Rock y lujuria con Los Cogelones

ORLANDO CANSECO. Para MH RADIO. Ciudad de México, 11 de marzo de 2016. “Rock y Lujuria” es un buen nombre para una escena candente, sexosa, erótica o si bien te va, ponedora. Mucho más cuando el cartel de la propaganda es un magnífico diseño con una chica/demonio desnudándose mientras varios hombres desde abajo, la miran con deseo. Pero estuvimos muy lejos de ello en este viernes por la noche. Lo que sí vimos fue una alucinante escena de rock de los distintos grupos que estaban anunciados en esta ocasión.

Eran cerca de las once de la noche cuando llegamos al Dirty Sound. Las puertas se abrieron y en esa casa de la Doctores, ya se respiraba un aire de fiesta en el patio trasero con la dj Denepa Panky. Ahí ya andaban las bandas de La Radio Muerta, Viv & The Sect, Los Cogelones, Moyo Working, Los Selváticos (que desde hace tiempo no tocaban juntos) y Bang Bang Bang y los Espectros de Toluca.

Yo iba a escuchar especialmente a Los Cogelones, Los Selváticos y a los Bang Bang Bang y Los Espectros, grupos de garage con mucha onda y energía. Tuvimos suerte. Después de escuchar por otro lugar a la morelense Leticia Servín, llegamos justo a tiempo para escuchar a Los Cogelones del municipio de Nezahualcoyotl que iniciaron su presentación con el sonido de un caracol y sus instrumentos prehispánicos. Aunque el sonido esta vez no estuvo tan perfecto, sí pudimos disfrutar de este grupo que lleva al rock y atmósferas prehispánicas aun mismo nivel de experiencia sin igual.

“Nosotros somos Los Cogelones. Venimos del barrio de Nezahualcoyotl. Somos hijos del sol. Eres el rock mexica experimental” nos dicen con una gran seriedad. Los Cogelones son reservados abajo del escenario. Desde atrás miran el ambiente con sus torsos desnudos y delgados, con sus rostros pintados a la usanza mexica, pero cuando están arriba, en verdad que son unos verdaderos guerreros.

Al terminar su primer pieza, uno de ellos comienza a ladrar y luego dice: “Dedicado a toda la banda que tiene pies para danzar y pies para volar” y comienza un rico rockanrolito muy eufórico y veloz. Pero unos instantes después se detienen: “Cuídese banda. Protéjase. Esta noche no habrá sexo hasta después de bailar” lo que genera un fuerte aullido de todo el público.
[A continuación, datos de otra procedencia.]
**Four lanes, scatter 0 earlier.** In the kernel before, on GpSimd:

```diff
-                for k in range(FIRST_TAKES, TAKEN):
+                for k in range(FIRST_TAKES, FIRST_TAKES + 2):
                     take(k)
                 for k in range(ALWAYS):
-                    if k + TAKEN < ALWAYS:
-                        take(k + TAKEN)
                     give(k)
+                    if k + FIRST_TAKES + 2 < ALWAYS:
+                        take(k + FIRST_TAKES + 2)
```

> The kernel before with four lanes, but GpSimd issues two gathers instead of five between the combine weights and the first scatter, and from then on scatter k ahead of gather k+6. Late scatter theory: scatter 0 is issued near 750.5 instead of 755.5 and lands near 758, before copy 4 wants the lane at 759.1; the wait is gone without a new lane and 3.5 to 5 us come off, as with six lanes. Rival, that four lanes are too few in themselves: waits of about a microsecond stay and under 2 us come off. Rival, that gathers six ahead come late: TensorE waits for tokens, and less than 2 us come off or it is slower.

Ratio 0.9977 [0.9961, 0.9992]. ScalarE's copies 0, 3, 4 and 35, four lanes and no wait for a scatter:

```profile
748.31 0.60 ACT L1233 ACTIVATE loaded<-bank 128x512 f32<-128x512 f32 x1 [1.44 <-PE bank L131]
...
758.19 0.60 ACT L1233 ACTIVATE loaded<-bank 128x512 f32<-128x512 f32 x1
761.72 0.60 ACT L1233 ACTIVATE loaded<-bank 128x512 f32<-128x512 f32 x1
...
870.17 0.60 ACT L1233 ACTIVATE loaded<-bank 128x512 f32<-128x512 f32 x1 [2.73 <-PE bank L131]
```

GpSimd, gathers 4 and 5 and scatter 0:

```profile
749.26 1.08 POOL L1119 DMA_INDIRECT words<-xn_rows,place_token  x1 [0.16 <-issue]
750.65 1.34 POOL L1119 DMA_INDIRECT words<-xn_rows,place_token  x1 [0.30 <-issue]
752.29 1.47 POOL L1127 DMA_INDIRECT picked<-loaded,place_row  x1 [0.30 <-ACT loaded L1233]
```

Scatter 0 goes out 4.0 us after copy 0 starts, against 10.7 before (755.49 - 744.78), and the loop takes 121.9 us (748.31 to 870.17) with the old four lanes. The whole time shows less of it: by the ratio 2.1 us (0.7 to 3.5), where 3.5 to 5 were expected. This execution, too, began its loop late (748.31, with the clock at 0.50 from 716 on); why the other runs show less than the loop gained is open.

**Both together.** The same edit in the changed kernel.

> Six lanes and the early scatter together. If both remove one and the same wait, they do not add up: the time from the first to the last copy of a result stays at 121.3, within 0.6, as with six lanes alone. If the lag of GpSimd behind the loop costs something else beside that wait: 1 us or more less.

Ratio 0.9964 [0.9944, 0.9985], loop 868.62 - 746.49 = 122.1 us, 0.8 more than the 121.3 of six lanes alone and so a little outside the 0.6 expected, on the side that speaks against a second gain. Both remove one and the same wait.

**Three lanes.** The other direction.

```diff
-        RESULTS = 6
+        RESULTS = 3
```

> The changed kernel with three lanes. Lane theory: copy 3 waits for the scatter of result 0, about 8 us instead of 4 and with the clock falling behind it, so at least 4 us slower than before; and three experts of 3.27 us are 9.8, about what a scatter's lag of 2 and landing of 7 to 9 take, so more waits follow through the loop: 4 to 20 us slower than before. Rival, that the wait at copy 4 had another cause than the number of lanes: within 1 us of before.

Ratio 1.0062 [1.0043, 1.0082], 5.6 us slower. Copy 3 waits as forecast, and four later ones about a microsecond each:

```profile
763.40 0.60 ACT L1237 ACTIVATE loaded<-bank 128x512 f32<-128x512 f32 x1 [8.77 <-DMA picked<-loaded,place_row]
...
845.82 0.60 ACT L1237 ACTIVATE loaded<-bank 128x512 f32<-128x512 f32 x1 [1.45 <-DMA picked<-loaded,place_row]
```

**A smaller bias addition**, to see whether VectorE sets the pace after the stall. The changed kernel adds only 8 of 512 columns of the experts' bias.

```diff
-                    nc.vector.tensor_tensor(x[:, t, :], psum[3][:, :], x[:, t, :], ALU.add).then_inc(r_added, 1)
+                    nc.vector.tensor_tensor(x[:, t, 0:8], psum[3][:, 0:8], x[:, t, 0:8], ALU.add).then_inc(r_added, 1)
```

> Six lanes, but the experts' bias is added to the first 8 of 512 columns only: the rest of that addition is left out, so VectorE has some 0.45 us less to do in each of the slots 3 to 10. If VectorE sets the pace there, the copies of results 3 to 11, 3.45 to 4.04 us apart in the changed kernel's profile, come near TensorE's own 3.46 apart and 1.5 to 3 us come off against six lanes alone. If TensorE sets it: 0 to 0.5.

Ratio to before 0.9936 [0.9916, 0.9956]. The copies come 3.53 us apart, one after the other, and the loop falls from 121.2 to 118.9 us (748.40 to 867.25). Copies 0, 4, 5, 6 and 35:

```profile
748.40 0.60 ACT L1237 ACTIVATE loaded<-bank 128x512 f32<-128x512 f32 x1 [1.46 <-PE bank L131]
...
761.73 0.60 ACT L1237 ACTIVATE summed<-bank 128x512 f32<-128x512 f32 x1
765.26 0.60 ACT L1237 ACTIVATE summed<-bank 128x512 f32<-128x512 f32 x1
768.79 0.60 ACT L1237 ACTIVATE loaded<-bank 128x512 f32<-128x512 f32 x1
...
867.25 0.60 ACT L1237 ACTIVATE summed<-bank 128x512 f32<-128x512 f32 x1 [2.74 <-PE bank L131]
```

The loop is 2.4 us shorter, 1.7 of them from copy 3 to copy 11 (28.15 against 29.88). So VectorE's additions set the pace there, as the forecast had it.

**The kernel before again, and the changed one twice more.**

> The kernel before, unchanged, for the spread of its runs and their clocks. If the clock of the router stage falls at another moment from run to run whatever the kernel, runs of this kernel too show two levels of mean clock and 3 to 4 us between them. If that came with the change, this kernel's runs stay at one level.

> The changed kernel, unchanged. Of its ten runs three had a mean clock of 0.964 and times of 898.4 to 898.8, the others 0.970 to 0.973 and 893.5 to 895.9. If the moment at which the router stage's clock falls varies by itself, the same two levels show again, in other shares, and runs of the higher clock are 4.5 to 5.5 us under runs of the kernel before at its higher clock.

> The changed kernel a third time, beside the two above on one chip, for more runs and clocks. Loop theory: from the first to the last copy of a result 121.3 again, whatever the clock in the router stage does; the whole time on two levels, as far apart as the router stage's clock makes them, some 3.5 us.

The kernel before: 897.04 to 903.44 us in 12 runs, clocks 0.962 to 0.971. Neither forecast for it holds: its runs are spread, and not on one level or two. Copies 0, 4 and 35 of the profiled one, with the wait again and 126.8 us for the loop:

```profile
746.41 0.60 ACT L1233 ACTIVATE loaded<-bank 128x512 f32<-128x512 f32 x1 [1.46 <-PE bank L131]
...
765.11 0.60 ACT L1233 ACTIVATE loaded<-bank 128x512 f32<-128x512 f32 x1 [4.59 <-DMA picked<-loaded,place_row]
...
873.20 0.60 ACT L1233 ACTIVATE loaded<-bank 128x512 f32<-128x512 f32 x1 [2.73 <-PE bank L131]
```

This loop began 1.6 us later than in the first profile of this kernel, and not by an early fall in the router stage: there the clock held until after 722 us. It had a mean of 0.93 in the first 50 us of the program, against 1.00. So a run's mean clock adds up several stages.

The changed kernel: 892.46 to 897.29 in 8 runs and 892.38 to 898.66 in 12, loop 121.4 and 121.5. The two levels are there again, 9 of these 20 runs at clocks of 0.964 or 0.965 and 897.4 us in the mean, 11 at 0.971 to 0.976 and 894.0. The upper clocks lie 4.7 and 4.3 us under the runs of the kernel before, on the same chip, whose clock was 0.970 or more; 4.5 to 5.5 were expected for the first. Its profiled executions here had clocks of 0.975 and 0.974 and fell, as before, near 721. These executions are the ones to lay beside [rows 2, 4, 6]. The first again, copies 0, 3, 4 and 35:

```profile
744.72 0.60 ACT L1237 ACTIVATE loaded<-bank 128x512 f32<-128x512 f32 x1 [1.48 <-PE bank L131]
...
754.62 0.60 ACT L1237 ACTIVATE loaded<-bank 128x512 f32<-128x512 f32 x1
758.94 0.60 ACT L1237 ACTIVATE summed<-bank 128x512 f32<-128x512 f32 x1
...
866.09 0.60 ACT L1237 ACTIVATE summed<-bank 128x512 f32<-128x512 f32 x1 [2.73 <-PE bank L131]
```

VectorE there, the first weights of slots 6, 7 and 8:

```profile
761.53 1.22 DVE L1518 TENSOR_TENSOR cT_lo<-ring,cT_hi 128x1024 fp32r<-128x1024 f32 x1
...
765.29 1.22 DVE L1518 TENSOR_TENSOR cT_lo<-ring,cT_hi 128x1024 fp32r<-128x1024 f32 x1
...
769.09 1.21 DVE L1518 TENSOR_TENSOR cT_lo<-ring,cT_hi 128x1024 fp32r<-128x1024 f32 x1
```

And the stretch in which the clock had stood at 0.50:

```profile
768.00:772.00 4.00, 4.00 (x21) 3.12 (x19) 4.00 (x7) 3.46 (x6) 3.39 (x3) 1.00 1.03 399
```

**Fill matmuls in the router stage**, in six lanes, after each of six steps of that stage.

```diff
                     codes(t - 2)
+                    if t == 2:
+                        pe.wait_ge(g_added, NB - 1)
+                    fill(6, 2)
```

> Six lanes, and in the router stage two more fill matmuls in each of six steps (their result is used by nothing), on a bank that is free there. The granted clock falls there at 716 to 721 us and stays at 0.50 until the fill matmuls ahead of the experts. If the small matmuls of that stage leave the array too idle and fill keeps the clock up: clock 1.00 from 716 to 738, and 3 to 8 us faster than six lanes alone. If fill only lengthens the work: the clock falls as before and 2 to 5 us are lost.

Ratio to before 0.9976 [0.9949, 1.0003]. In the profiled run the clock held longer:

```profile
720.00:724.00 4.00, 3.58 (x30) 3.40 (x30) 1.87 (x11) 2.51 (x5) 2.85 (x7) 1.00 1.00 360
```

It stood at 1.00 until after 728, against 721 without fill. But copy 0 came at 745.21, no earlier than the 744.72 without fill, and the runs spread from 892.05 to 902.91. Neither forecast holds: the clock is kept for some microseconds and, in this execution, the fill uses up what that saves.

Los Cogelones encienden la pequeña sala que se ve casi llena. Una tercera pieza es otro rico rockanrolito que lleva sonidos de silbatos de barro y otro de ruido blanco que emula al viento. Una guitarra que se despliega en quintas y con unos riff enloquecidos hacen de la pieza una ricura. El ritmo es atrayente y existe un momento en que detienen el tiempo fuerte y parecen suspenderse en el aire.

Luego viene una introducción con el huehuetl a ritmo de octavas a dos cuartos mientras el silbato de ruido blanco lo ambienta. La guitarra de manera disimulada interviene en ésta que parece un ritual. “Con dedicatoria especial para la banda que le gusta inyectar miedo en la sociedad y le gusta reprimir”, dice el vocalista, “que nadie apague la flama que todos llevamos dentro, esa flama de libertad. ¡Somos mexicas carnales! A veces nos ignoramos pero por el hecho de haber nacido en Meshico, honorablemente somos rostros mexicas. Y hoy, precisamente, es el año nuevo mexica”.

Los Cogelones son una banda interesante, fuera de todo contexto comercial, llenos de raíces mexicanas y con una conciencia social vista en pocas bandas. Autogestivos e independientes que llevan su música a todas partes porque como ellos dicen, somos una flama de libertad.

Por su parte Bang Bang Bang y los Espectros daría una buena sesión vestidos de cavernícolas, con unos atuendos de color naranja encendidos. “Buenas noche a todos” dice Héctor y nos recetan cerca de 25 minutos de garage lúdico y morboso. Los Selváticos por su parte nos recetan casi el mismo tiempo de música pero con su onda retro, sesentero, “pastoso”, es decir, con un sonido grave pero bien ejecutado. Jessterday, la baterista, es energía pura. Con sus ojos rasgados no deja de aporrear los tambores y de mover su delgada cabeza. Daniel en el bajo y Quasi Moto en la guitarra son energía pura, trío que desde hace tiempo no escuchaba en vivo. Aunque nunca vi lujuria en el evento, sí hubo mucho y buen rockanroll esta noche.